Goal of the exercise =>
Below are records. Copy every line with "QUARTERS" in it.

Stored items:
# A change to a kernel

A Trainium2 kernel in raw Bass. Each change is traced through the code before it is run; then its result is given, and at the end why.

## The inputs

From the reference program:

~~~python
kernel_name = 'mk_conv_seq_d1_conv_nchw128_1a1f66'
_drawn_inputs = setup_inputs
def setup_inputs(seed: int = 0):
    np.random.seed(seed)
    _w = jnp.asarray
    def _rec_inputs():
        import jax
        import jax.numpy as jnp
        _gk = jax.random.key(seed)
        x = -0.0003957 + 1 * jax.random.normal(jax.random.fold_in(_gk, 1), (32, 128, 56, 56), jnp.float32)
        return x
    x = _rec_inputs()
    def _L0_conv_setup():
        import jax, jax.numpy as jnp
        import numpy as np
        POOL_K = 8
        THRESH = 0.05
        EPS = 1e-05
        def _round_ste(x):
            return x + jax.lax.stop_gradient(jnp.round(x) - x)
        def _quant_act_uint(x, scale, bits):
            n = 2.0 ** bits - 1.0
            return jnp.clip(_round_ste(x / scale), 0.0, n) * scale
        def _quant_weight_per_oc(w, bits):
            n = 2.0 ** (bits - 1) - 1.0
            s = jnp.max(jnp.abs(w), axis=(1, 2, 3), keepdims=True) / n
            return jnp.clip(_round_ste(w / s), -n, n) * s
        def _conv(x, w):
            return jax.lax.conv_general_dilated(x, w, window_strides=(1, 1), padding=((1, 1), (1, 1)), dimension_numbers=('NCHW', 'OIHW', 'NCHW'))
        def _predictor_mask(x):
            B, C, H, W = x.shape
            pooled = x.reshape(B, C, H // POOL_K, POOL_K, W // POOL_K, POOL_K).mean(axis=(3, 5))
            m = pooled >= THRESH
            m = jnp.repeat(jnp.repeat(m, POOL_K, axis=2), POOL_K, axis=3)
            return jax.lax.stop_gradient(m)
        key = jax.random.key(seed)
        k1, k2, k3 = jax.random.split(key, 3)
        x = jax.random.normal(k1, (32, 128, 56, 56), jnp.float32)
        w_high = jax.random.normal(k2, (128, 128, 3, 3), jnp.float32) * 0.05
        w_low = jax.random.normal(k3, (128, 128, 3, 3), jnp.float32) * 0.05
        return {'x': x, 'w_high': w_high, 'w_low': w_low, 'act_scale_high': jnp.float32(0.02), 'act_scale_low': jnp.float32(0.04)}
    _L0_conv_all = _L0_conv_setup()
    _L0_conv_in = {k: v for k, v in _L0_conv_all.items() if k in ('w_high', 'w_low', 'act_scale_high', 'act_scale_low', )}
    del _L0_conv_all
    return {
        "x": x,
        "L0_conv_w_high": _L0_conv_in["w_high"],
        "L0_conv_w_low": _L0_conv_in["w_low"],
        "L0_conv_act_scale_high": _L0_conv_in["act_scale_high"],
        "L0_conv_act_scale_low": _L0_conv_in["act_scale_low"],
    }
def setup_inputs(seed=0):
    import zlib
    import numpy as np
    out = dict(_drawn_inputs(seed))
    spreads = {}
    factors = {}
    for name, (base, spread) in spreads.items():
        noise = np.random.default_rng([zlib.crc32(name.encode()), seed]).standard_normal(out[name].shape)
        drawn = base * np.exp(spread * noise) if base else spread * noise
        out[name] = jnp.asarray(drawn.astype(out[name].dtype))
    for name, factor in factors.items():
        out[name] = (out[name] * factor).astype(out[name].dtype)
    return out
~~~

* * *

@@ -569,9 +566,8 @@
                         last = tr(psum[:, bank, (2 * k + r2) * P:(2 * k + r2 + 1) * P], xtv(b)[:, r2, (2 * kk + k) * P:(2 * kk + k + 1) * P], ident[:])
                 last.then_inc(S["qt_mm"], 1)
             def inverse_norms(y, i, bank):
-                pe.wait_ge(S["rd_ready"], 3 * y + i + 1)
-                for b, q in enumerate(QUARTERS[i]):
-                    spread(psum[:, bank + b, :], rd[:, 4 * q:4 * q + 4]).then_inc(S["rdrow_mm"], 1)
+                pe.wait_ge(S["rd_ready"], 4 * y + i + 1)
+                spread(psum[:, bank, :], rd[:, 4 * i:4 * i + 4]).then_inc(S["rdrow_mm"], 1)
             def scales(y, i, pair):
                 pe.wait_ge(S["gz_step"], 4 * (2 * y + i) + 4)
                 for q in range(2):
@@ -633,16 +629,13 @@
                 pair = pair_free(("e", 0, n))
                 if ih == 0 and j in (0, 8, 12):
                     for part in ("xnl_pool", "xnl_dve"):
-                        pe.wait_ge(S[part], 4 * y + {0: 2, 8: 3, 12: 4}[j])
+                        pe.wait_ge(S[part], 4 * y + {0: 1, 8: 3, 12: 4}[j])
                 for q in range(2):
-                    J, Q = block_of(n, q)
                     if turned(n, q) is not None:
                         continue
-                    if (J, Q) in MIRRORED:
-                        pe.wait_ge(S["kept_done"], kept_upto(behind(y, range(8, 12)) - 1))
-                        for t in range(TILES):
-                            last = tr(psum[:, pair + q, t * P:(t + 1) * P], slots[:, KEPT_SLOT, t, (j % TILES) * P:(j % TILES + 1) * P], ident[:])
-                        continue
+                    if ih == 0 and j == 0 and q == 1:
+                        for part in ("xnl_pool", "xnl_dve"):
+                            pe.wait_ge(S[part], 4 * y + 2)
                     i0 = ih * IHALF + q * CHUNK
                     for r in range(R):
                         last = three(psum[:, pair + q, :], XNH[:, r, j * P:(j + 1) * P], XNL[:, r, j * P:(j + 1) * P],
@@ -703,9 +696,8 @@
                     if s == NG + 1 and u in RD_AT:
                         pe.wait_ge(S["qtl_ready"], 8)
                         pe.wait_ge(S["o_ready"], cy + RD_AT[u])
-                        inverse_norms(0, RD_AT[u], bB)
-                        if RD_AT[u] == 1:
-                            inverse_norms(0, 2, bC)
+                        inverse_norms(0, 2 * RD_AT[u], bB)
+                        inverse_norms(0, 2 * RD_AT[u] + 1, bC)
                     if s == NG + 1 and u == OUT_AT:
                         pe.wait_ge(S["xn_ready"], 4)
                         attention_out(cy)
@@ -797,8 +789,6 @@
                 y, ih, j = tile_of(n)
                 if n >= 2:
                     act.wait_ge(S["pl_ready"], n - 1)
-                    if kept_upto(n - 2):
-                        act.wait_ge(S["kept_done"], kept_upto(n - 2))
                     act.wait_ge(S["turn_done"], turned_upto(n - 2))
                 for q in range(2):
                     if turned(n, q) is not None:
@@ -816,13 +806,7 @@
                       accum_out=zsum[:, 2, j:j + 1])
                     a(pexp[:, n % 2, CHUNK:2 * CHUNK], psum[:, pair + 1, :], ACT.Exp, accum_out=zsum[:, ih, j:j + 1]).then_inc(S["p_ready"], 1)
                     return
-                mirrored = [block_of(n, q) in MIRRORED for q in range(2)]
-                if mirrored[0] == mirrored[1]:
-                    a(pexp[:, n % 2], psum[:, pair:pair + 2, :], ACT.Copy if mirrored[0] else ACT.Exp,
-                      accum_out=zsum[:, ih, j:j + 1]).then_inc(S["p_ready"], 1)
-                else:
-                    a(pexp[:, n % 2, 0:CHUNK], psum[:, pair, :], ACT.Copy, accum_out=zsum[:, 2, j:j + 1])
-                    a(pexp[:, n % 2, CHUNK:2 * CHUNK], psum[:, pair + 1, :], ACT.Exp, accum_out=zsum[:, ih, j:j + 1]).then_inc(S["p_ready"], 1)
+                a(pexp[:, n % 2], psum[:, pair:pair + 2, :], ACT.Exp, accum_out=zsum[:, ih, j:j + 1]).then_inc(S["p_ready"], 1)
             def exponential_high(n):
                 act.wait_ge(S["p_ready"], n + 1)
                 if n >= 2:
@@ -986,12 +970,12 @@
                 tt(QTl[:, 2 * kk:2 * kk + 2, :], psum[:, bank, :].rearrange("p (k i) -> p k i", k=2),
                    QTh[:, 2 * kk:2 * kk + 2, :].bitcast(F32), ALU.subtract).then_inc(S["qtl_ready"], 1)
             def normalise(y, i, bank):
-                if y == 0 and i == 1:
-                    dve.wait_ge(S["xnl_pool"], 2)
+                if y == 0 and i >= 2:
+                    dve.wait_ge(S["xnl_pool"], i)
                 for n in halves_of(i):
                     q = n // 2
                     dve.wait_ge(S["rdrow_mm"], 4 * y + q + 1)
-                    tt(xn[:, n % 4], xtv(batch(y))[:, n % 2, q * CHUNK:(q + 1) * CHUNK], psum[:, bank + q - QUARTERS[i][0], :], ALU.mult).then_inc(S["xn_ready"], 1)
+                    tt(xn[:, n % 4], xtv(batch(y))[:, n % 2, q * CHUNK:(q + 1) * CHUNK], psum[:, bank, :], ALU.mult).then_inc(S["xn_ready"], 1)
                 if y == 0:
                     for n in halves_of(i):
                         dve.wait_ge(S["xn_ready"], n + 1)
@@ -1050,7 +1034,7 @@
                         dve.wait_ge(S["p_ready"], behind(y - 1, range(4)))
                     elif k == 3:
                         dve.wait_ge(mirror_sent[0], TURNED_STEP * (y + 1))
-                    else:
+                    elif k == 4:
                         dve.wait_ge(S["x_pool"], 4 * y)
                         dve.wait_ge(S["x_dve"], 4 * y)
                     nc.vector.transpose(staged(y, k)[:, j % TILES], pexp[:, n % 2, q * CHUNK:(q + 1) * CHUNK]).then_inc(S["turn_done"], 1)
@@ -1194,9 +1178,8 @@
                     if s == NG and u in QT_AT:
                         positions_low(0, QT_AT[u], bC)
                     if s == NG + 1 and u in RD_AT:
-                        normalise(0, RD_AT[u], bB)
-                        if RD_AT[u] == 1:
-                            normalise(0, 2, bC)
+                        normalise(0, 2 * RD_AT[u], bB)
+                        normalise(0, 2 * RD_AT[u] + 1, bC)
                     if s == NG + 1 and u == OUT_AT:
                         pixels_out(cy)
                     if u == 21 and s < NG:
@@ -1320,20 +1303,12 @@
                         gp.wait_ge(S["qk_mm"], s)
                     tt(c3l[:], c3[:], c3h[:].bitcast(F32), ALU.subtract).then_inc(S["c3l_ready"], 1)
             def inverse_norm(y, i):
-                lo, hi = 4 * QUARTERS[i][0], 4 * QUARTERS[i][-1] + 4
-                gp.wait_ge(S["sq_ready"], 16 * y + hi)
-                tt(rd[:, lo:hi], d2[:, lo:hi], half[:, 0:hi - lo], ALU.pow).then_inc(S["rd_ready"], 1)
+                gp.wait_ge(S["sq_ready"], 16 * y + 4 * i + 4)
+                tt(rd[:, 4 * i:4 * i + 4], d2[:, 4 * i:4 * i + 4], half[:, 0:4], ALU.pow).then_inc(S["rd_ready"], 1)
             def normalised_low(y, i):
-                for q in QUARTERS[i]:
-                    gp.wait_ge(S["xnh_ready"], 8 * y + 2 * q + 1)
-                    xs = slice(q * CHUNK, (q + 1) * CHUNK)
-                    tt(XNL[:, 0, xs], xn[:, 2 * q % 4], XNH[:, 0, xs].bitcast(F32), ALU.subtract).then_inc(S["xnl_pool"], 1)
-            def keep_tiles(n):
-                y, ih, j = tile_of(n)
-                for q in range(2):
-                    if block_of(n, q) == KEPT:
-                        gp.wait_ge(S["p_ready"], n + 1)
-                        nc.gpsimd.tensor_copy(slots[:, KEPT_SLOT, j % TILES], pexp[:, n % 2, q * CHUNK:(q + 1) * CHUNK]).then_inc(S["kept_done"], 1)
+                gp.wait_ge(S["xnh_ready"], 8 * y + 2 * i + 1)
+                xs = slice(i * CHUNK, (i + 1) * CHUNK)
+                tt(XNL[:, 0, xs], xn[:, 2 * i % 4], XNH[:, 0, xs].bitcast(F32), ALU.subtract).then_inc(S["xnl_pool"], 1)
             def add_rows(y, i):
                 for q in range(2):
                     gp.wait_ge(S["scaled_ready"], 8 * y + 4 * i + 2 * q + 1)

Solution to this problem =>
-                for b, q in enumerate(QUARTERS[i]):
-                    tt(xn[:, n % 4], xtv(batch(y))[:, n % 2, q * CHUNK:(q + 1) * CHUNK], psum[:, bank + q - QUARTERS[i][0], :], ALU.mult).then_inc(S["xn_ready"], 1)
-                lo, hi = 4 * QUARTERS[i][0], 4 * QUARTERS[i][-1] + 4
-                for q in QUARTERS[i]:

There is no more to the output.